10. Considérant que, dans les circonstances de l'espèce, il y a lieu de mettre à la charge de la société Protexia France la somme de 1 500 euros au titre des frais exposés par le centre hospitalier départemental Georges Daumezon et non compris dans les dépens ;

DÉCIDE :

Article 1er : La requête de la société Protexia France est rejetée.

Article 2 : La société Protexia France versera au centre hospitalier départemental Georges Daumezon la somme de 1 500 euros au titre de l'article L. 761-1 du Code de justice administrative.

Article 3 : Le présent arrêt sera notifié à la société Protexia France et au centre hospitalier départemental Georges Daumezon.

CAA Nantes, Société Protexia France, 22 décembre 2017, n° 16NT00750

II – COMMENTAIRE

Les différends entre un hôpital et son assureur sont suffisamment rares devant les juridictions administratives pour que l'arrêt rendu par la cour administrative d'appel de Nantes le 22 décembre 2017 retienne toute notre attention.

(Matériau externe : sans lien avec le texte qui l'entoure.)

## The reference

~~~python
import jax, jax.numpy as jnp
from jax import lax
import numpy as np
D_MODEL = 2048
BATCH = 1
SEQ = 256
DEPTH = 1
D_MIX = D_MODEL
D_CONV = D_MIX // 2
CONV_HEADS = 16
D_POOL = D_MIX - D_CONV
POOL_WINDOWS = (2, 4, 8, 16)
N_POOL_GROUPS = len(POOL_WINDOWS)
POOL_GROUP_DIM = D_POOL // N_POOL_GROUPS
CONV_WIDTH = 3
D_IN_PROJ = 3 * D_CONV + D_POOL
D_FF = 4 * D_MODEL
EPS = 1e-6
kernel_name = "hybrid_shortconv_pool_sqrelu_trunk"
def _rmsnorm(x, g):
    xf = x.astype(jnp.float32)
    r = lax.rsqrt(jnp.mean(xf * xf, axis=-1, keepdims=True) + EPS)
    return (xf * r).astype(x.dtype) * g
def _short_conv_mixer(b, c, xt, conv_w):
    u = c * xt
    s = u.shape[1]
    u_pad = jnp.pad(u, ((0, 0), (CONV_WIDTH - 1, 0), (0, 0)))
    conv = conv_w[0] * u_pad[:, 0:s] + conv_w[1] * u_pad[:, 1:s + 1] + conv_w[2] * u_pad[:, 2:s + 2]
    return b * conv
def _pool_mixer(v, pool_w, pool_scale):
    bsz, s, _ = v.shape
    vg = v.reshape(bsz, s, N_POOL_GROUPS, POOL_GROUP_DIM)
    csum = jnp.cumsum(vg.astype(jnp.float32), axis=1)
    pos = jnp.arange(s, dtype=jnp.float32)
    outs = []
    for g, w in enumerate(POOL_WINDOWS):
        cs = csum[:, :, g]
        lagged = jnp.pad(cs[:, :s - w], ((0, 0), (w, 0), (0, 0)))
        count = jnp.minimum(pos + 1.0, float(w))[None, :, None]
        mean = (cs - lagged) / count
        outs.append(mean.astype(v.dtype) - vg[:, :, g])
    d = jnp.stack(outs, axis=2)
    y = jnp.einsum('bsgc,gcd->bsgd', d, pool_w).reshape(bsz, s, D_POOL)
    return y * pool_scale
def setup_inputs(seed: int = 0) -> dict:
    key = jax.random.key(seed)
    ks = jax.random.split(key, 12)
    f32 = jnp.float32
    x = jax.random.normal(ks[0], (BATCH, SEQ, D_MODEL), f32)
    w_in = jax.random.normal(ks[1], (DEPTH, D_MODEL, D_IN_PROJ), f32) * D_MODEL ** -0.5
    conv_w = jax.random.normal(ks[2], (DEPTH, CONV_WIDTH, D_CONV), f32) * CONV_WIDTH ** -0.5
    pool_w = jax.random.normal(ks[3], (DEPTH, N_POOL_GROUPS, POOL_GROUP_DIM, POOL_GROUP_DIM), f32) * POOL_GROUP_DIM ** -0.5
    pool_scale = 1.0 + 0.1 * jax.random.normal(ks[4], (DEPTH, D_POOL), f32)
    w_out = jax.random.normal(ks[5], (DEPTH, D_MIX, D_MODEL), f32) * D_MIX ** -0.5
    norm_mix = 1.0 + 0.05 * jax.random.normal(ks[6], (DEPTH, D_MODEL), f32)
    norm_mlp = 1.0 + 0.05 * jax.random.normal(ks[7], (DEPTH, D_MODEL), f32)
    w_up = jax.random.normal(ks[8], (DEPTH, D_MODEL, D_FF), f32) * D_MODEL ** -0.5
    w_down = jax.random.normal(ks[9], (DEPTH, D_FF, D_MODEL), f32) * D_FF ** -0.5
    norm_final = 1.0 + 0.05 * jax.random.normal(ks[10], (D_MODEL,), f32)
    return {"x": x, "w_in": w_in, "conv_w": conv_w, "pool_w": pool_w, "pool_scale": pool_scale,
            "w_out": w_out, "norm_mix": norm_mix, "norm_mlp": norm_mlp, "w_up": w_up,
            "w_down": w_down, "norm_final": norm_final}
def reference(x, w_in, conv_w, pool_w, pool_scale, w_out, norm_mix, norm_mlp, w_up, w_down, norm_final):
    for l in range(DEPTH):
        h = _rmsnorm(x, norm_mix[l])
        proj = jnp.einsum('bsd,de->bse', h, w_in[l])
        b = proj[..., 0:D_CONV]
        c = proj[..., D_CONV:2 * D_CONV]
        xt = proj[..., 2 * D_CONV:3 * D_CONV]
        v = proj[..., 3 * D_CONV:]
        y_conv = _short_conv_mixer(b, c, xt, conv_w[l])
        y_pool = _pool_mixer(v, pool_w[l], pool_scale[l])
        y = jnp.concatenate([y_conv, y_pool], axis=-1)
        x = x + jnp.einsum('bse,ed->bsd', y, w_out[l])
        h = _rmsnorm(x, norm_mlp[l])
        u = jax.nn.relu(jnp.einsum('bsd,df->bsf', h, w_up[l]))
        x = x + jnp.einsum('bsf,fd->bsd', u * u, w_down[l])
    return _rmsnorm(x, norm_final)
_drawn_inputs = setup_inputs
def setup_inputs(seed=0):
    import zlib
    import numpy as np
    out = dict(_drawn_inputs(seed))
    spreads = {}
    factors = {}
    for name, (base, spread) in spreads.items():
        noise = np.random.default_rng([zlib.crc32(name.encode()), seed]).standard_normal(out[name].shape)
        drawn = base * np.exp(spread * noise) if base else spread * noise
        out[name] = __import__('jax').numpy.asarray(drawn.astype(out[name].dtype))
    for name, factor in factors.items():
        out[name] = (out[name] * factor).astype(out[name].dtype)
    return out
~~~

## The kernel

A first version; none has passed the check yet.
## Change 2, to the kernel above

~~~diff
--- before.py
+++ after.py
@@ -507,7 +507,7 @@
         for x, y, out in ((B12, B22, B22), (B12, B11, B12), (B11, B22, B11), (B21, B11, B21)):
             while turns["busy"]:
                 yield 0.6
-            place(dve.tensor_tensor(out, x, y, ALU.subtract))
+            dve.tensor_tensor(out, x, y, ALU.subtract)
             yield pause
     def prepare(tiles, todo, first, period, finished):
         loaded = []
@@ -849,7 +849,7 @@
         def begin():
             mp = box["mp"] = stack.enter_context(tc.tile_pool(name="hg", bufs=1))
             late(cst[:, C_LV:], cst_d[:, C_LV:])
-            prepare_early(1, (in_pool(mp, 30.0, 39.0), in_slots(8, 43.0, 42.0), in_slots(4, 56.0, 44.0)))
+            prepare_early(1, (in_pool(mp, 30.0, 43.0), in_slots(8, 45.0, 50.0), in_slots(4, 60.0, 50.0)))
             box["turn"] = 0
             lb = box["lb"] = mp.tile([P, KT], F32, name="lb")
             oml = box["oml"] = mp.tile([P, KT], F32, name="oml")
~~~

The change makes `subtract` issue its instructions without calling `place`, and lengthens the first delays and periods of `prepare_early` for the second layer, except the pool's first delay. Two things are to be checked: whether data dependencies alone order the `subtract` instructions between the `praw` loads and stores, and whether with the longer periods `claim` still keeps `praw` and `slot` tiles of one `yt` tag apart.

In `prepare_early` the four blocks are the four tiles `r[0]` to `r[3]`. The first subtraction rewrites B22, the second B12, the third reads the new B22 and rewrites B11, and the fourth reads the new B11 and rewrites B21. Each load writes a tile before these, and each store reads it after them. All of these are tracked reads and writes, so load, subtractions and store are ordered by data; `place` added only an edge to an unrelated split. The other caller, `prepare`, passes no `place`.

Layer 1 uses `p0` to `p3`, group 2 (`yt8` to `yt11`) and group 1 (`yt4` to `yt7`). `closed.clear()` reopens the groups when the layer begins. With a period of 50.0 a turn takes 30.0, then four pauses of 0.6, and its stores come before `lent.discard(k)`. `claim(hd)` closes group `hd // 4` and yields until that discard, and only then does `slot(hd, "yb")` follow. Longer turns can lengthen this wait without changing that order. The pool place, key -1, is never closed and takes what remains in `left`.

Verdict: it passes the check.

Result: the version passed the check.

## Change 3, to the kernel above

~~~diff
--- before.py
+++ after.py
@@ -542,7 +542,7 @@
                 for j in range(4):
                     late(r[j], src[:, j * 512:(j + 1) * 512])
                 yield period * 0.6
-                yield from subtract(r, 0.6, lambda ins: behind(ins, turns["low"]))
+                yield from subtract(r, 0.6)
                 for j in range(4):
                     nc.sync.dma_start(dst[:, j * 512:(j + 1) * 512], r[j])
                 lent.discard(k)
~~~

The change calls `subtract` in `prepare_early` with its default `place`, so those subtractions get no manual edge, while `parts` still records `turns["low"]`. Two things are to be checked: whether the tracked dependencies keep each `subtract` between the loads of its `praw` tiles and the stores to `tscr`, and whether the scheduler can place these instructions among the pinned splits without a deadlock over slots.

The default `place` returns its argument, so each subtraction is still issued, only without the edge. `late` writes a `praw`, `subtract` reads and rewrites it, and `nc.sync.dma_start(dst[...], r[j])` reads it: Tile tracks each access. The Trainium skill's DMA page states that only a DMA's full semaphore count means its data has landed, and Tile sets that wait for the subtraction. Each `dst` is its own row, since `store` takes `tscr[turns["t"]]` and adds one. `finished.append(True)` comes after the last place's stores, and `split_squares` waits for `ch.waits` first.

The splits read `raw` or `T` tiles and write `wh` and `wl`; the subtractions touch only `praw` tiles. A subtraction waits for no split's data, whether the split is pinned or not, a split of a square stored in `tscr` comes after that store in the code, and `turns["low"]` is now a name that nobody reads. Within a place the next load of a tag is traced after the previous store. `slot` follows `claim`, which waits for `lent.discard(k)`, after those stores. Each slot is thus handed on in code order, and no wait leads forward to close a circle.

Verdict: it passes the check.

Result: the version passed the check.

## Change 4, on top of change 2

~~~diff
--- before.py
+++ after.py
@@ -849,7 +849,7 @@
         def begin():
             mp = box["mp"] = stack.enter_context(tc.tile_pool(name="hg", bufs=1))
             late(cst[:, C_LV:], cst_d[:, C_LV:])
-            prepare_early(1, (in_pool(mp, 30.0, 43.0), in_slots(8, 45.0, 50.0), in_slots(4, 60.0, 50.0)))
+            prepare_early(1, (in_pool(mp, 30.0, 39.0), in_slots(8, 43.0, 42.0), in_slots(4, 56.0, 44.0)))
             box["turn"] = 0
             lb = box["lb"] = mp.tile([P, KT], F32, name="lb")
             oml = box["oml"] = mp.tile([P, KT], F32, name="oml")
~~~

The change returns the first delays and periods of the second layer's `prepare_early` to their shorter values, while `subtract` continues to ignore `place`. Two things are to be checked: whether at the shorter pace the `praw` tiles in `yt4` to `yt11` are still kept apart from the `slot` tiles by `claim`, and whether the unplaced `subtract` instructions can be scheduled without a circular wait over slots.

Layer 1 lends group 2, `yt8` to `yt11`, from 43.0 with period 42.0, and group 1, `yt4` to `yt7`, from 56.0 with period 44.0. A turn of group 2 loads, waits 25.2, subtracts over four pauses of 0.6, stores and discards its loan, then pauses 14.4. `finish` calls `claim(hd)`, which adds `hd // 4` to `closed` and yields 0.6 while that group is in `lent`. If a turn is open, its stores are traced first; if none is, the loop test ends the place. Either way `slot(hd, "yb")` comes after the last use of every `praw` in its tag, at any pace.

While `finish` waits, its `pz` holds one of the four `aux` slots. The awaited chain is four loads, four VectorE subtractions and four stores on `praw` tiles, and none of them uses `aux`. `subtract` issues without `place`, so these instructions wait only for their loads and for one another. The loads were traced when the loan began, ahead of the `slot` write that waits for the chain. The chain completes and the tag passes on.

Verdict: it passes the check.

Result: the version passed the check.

Les faits étaient les suivants : le centre hospitalier départemental George Daumezon avait signé avec la société Protexia France un contrat d'assurance de protection juridique pour une durée de 5 années à compter du 1er janvier 2011.

À la suite du suicide de leur fils hospitalisé dans l'établissement, ses parents avaient porté plainte avec constitution de partie de civile contre les agents du centre hospitalier.

L'assureur avait refusé de prendre en charge les frais d'avocat qui avaient été exposés par l'hôpital.

En première instance, l'hôpital a obtenu gain de cause, puis l'assureur a interjeté appel mais sa demande a été rejetée par le juge d'appel de Nantes.

Deux enseignements sont à retenir de l'arrêt rendu.

En premier lieu, la défense pénale des agents était couverte par le contrat d'assurance, peu importe que les suicides étaient susceptibles d'engager la responsabilité civile de l'hôpital.

En second lieu, l'assureur soutenait que le fait générateur qui était constitué par le suicide du jeune patient était antérieur à la souscription du contrat d'assurance et par conséquent, toujours selon l'assureur, le litige né de ce fait générateur ne pouvait pas être couvert par le contrat.

L'argument a été rejeté par le juge administratif au motif que la mise en œuvre de la garantie de protection juridique du contrat n'est pas née du suicide du patient mais de la plainte avec constitution de partie civile qui a été déposée après la souscription du contrat d'assurance.

C'est pourquoi la cour administrative d'appel de Nantes a considéré que la défense pénale des agents de l'hôpital en raison de la plainte déposée par les parents était couverte par la garantie de protection juridique souscrite par le contrat d'assurance.

L'hôpital devait donc être remboursé par son assureur des frais exposés par les agents pour leur défense devant la juridiction répressive.